Replacing your sirloin steak with healthier protein-rich foods like fish or chicken may reduce your risk of heart disease, according to a new study.

"Our study shows that making substitutes for red meat or minimizing the amount of red meat in the diet has important health benefits," said study researcher Dr. Adam M. Bernstein,  post-doctoral researcher at the Harvard School of Public Health in Boston, in a statement.

Eating more fresh-cooked red meat, processed red meat and high-fat dairy products was associated with an increased risk of heart disease, according to the study, which is published in the current issue of the journal Circulation.

The study compiled data from questionnaires given to 84,136 women aged 30 to 55 years old (the majority of whom were Caucasian) during the 26-year long Nurses' Health Study, which took place from 1980 to 2006.

Compared with women who had an average of half a serving of red meat per day, women who had two servings of red meat per day had a 30 percent higher risk of developing coronary heart disease, the study determined.

Besides cutting down on red meat potions, the data also showed that eating more servings of poultry, fish and nuts is significantly associated with a decreased risk of coronary heart disease.

Here is how much the researchers calculated that the women who substituted a healthier source of protein for one serving of red meat each day cut down their risk of coronary heart disease:

  • 30 percent lower risk with one serving each day of nuts
  • 24 percent lower risk with one serving each day of fish
  • 19 percent lower risk with one serving each day of poultry
  • 13 percent lower risk with one serving each day of low-fat dairy products

"There are good protein-rich sources that do not involve red meat," Bernstein said. "You don't need to have hot dogs, hamburgers, bologna or pastrami, which are all fresh or processed meats."
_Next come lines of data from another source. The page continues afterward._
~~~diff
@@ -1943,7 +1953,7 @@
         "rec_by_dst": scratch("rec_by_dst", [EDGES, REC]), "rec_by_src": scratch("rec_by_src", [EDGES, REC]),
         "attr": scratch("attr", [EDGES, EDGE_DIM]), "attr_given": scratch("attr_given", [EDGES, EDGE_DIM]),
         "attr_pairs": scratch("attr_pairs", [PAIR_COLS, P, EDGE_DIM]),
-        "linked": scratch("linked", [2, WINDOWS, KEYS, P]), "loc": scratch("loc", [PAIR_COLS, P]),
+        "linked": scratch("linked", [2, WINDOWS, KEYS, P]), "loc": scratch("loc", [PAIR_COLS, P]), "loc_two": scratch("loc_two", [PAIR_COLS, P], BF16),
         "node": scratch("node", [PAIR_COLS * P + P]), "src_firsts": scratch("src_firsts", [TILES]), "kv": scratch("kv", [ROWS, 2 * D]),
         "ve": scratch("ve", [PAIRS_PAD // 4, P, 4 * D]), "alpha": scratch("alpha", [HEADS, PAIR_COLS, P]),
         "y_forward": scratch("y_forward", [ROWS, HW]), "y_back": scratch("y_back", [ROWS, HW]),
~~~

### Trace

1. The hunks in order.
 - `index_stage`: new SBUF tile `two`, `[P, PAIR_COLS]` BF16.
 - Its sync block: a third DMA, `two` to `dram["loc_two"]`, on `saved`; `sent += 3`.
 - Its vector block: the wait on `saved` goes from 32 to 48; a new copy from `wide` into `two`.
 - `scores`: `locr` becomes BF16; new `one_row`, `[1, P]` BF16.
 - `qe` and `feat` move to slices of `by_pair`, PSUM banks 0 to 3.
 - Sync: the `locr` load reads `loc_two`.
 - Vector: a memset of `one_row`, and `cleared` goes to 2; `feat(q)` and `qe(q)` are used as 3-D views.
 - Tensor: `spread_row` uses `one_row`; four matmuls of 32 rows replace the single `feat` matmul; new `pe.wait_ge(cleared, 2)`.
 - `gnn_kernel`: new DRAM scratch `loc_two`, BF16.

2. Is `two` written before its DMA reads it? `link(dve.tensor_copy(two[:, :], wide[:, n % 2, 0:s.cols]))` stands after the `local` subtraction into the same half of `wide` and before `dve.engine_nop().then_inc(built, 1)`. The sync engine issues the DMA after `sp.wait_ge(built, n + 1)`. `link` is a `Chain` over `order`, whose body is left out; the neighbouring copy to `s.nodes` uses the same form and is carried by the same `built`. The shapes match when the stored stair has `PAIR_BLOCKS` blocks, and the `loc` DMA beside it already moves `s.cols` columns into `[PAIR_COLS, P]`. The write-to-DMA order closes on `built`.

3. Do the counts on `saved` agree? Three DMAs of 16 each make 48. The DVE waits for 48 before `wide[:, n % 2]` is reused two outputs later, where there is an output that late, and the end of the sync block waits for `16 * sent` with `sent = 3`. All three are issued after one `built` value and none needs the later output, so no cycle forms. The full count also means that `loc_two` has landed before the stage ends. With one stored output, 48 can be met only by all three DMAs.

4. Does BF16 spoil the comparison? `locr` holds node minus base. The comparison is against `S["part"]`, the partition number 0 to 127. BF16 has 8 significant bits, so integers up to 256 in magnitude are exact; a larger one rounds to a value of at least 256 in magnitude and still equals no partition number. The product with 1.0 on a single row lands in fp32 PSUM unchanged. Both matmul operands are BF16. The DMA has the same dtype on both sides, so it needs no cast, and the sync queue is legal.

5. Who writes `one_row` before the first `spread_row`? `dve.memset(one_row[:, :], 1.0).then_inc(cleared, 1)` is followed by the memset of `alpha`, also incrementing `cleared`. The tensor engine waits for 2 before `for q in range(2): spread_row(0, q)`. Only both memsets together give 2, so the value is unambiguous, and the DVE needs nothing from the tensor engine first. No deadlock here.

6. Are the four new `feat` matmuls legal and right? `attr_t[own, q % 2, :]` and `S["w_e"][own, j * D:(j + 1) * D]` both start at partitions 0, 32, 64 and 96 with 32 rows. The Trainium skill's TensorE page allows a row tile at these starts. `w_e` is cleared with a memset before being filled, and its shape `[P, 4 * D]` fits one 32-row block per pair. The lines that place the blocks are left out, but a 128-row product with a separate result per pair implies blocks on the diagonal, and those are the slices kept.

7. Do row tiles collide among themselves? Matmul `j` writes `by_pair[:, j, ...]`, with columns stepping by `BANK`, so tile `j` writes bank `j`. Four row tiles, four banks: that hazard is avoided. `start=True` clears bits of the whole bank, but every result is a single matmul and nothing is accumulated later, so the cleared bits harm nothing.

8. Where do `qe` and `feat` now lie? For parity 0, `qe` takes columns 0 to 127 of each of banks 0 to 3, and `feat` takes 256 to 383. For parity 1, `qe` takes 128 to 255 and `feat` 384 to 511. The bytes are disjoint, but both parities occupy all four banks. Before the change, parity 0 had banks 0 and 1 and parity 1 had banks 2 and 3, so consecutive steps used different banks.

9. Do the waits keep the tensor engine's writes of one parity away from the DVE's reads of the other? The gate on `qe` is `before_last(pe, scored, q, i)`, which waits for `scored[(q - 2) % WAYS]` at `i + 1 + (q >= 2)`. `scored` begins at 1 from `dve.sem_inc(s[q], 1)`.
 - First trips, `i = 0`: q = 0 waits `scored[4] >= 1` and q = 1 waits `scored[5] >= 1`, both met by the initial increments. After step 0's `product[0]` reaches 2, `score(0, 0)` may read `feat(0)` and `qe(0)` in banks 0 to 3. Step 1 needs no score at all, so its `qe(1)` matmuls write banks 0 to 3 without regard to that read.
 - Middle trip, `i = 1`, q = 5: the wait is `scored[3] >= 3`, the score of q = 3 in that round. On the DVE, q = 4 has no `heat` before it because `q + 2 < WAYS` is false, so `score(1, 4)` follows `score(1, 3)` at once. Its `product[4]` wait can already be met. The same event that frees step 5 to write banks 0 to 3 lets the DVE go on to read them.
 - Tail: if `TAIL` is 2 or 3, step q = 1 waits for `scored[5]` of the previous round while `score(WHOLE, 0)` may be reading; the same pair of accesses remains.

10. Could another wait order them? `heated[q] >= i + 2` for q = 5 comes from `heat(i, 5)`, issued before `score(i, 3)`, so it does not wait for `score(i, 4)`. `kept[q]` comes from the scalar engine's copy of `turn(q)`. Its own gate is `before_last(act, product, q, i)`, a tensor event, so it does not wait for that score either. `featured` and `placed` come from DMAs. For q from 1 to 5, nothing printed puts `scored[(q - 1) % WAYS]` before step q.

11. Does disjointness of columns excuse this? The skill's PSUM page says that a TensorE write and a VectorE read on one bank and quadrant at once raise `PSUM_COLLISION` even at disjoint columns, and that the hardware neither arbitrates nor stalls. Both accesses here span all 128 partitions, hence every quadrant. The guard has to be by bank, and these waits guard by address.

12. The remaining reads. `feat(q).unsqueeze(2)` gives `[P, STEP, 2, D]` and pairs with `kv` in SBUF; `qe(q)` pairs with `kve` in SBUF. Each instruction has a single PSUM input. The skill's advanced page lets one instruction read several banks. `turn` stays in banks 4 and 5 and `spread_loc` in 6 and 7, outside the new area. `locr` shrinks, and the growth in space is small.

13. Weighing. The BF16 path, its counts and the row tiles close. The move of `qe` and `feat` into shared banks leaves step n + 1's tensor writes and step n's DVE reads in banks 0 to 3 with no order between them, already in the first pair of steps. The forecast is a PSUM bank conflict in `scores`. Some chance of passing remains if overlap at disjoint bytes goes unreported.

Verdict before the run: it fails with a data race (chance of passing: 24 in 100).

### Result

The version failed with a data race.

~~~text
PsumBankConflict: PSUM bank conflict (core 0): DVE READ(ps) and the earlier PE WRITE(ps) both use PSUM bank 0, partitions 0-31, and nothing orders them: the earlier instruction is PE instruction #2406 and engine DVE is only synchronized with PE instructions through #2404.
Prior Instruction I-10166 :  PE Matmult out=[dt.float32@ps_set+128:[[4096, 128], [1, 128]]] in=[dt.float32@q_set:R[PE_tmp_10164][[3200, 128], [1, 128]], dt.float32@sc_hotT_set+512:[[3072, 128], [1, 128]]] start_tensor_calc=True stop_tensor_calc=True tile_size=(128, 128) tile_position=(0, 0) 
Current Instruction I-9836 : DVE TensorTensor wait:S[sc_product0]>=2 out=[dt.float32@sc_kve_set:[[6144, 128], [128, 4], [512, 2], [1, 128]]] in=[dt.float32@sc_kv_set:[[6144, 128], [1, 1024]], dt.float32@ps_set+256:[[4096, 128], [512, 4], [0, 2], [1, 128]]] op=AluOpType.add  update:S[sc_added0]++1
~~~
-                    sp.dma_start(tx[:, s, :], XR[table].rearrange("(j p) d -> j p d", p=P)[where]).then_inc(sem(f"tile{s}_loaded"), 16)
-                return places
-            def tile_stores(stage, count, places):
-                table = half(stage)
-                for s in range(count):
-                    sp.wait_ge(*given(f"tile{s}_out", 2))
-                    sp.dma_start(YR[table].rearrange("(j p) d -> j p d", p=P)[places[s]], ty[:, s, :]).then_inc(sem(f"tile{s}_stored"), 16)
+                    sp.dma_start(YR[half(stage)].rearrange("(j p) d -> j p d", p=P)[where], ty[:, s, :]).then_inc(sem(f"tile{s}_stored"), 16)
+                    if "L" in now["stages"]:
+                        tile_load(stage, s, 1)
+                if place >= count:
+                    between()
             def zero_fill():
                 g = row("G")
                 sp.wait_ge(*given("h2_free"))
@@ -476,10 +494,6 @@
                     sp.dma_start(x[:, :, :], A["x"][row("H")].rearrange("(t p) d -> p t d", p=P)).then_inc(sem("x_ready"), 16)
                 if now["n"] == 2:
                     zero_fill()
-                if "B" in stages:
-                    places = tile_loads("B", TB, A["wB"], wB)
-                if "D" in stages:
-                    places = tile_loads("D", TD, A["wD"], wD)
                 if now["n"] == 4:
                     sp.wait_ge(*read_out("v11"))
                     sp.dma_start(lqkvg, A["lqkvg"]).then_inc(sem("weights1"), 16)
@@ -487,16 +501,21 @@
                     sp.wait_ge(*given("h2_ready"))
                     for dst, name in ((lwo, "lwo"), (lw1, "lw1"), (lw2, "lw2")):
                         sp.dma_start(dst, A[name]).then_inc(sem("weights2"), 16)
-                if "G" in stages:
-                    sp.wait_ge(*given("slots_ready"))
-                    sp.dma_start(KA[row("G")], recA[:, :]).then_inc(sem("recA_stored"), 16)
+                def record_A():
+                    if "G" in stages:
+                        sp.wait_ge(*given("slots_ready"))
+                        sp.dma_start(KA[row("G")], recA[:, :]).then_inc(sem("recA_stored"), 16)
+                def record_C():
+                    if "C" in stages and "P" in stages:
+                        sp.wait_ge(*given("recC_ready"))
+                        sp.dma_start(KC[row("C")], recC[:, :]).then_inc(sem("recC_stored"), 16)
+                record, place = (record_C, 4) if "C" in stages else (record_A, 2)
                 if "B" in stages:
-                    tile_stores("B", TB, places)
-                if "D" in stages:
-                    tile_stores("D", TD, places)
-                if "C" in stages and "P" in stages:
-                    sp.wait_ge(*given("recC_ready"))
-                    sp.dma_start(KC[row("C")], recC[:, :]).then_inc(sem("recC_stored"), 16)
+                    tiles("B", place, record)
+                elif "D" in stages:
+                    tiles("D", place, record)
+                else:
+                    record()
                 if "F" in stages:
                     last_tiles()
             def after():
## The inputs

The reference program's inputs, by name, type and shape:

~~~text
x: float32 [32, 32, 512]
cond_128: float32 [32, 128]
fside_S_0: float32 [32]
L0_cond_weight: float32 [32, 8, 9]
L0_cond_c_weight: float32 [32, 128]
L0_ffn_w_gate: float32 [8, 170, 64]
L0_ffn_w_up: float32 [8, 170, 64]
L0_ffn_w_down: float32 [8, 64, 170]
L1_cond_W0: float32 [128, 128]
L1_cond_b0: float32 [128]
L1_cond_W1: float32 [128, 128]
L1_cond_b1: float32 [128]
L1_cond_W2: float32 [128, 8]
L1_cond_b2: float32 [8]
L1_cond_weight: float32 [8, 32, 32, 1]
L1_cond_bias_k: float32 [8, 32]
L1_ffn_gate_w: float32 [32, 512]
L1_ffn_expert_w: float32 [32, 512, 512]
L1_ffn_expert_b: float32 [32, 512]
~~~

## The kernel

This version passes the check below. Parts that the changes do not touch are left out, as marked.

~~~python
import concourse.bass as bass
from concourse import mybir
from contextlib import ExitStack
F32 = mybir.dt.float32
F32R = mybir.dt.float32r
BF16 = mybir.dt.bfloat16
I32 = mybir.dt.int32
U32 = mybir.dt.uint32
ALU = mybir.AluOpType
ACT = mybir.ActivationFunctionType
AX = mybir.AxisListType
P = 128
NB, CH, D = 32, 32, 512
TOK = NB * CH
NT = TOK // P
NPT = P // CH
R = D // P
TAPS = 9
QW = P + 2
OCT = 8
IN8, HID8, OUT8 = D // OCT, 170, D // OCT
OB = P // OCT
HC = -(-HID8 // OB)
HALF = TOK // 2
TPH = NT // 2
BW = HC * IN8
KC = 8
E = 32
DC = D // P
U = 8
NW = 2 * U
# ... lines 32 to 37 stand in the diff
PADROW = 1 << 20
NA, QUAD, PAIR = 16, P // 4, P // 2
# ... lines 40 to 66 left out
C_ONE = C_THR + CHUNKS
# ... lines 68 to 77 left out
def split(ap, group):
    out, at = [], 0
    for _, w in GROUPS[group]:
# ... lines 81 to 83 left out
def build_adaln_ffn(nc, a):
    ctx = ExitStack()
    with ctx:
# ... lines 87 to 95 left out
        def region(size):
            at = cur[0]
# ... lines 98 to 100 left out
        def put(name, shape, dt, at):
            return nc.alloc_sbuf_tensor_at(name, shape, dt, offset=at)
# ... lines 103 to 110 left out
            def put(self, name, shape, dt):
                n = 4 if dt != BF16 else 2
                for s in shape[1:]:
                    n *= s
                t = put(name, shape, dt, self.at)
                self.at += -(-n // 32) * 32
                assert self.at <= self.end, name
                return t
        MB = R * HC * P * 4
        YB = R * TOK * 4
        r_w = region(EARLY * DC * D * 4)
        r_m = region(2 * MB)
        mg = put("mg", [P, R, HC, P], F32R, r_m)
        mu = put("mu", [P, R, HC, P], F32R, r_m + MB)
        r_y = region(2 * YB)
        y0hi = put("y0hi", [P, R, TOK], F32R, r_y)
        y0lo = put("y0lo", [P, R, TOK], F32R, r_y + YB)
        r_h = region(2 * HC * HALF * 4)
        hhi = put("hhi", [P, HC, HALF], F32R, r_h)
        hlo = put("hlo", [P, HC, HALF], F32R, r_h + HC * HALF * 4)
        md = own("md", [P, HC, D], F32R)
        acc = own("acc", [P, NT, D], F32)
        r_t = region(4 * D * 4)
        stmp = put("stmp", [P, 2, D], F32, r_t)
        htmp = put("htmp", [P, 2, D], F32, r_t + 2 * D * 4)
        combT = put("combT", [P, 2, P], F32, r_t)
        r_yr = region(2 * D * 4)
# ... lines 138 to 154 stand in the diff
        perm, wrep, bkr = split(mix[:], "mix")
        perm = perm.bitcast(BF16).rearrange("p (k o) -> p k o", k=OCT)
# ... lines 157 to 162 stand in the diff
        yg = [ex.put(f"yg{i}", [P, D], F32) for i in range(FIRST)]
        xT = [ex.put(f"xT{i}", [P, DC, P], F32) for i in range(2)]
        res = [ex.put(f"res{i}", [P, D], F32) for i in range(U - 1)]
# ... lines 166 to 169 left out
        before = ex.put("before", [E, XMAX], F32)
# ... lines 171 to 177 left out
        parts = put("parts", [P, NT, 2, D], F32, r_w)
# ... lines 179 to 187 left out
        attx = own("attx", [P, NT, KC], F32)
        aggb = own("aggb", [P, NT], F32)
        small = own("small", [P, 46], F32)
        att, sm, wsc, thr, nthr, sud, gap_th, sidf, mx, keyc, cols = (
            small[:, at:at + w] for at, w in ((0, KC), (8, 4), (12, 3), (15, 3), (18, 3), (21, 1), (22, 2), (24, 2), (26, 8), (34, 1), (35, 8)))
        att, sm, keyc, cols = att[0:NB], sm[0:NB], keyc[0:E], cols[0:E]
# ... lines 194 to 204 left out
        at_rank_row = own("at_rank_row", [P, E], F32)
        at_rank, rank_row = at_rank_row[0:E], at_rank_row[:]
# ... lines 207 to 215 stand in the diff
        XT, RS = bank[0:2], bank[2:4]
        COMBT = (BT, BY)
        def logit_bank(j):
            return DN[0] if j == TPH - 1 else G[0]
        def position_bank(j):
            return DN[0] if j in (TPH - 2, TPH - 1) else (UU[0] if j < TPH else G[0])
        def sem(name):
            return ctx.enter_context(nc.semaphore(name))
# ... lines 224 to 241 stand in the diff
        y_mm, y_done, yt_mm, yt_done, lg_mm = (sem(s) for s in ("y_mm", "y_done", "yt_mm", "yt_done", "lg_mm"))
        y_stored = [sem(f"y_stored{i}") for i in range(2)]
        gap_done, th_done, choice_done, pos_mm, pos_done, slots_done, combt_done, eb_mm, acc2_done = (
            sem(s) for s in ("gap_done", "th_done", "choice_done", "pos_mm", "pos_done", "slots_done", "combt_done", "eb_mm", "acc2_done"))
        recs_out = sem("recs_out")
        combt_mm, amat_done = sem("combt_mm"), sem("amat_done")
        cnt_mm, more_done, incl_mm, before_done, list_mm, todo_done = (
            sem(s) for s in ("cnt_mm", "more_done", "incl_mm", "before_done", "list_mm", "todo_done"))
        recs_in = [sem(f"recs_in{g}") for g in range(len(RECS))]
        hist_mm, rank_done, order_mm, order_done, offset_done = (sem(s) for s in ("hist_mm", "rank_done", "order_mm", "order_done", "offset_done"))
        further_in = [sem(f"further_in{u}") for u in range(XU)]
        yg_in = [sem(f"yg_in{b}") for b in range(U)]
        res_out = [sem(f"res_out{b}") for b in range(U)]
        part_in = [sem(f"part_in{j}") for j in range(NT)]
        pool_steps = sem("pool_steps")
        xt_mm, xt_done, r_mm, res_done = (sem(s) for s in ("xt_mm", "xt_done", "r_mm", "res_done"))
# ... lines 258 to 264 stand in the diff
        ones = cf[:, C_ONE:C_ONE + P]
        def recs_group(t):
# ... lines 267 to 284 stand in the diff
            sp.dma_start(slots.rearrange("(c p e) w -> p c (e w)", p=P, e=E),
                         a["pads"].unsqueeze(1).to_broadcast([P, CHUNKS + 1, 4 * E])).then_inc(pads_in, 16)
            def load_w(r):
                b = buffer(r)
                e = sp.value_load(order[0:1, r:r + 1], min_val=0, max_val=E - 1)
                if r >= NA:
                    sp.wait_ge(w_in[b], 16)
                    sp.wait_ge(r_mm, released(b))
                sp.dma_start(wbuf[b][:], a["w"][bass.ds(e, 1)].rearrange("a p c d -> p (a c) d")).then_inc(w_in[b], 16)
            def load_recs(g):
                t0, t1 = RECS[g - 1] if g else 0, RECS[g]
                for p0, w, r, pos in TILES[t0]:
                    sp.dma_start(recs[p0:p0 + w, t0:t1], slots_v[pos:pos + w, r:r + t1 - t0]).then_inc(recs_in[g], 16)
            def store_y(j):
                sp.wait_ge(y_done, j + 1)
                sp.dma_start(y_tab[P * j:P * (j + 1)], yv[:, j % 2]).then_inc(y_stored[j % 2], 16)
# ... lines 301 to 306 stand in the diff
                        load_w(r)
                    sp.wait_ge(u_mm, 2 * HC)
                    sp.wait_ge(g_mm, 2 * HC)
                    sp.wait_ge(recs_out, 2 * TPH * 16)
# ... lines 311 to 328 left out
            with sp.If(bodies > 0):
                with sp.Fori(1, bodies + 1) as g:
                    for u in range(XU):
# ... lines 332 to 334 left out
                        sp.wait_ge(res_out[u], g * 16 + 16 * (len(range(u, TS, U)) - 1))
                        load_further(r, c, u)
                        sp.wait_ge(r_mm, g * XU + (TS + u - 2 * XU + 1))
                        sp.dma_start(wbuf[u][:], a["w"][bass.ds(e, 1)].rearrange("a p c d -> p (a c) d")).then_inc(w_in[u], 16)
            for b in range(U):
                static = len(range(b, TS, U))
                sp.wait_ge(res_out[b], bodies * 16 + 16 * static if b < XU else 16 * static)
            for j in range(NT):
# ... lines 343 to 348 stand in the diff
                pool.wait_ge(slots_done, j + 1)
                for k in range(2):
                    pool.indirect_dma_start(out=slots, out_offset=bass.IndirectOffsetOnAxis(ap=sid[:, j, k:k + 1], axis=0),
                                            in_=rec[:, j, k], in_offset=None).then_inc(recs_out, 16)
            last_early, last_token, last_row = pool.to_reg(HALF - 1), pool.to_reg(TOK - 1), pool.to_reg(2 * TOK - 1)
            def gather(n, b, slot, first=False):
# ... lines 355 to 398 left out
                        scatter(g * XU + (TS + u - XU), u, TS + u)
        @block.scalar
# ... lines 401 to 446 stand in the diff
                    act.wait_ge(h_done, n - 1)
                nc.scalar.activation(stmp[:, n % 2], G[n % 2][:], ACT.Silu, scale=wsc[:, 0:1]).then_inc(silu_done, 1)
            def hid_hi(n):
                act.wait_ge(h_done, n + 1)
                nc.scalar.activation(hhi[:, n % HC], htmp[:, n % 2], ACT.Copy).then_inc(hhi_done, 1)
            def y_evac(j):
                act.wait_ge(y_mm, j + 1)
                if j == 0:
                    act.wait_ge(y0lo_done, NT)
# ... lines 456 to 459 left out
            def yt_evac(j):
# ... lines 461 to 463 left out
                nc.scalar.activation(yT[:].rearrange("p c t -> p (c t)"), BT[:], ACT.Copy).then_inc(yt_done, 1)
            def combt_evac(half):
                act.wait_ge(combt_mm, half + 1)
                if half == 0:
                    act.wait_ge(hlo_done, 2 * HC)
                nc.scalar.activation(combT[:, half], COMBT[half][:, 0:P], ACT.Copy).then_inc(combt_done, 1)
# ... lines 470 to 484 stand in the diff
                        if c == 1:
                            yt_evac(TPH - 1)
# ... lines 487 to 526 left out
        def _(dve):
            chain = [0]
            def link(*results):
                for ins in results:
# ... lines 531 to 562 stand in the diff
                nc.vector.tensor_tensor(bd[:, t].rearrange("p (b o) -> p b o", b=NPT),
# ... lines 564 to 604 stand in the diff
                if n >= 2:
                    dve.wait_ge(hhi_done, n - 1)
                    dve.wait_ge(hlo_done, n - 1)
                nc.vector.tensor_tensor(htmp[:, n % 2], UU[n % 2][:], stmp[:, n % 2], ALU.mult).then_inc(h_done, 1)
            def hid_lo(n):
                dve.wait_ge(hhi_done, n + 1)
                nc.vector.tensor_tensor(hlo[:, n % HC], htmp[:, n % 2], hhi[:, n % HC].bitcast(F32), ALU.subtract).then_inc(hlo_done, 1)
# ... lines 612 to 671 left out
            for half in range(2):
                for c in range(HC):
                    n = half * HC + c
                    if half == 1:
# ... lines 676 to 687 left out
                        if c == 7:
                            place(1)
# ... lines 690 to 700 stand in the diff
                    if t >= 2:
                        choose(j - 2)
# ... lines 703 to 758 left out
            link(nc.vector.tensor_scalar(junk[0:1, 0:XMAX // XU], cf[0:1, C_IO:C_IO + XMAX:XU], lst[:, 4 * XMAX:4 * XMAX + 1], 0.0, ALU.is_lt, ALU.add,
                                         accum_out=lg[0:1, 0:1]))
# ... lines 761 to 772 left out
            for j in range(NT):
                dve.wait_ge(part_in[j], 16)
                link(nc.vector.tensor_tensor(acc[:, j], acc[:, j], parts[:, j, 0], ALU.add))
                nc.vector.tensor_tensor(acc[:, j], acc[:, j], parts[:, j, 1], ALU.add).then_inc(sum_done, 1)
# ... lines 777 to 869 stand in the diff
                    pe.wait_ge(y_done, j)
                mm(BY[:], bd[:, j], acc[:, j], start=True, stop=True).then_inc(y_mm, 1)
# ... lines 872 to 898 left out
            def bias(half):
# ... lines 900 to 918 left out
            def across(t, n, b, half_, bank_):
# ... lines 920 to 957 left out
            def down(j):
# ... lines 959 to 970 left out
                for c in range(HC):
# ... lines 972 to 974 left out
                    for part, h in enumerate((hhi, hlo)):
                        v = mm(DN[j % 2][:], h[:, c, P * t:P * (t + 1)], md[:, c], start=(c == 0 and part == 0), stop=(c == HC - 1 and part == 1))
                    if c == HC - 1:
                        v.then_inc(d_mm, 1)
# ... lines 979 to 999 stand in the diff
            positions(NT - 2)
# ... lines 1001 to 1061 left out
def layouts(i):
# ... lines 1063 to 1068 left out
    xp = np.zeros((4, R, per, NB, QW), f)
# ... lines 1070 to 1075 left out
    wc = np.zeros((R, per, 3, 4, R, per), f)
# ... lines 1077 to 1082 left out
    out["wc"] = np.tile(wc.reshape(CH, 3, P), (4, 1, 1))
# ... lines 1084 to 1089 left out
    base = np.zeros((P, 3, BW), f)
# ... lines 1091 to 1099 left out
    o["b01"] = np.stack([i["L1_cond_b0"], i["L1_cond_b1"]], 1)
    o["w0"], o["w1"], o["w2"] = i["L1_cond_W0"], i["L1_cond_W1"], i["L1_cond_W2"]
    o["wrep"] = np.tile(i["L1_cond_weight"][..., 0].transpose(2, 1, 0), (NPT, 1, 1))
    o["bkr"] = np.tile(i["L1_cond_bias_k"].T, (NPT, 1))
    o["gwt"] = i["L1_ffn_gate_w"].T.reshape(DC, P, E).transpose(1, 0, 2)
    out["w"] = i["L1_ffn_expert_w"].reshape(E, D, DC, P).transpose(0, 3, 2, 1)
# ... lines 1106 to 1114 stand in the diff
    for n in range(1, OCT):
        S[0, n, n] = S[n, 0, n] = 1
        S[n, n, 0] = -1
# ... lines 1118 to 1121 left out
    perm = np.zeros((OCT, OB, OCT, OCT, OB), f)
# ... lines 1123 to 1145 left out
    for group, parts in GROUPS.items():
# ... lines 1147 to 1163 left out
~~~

On the questionnaire used in the Nurses' Health Study, the women recorded how often they had consumed a unit or portion of each food on average during the previous year, with nine possible responses ranging from "never" to "more than six times daily."

"Although this study included only women, our overall knowledge of risk factors for heart disease suggests that the findings are likely to apply to men as well," Bernstein said. "Those who are concerned and want to reduce their risk of heart disease should consider replacing red meat with other protein-rich foods including fish, poultry, low-fat dairy products and nuts."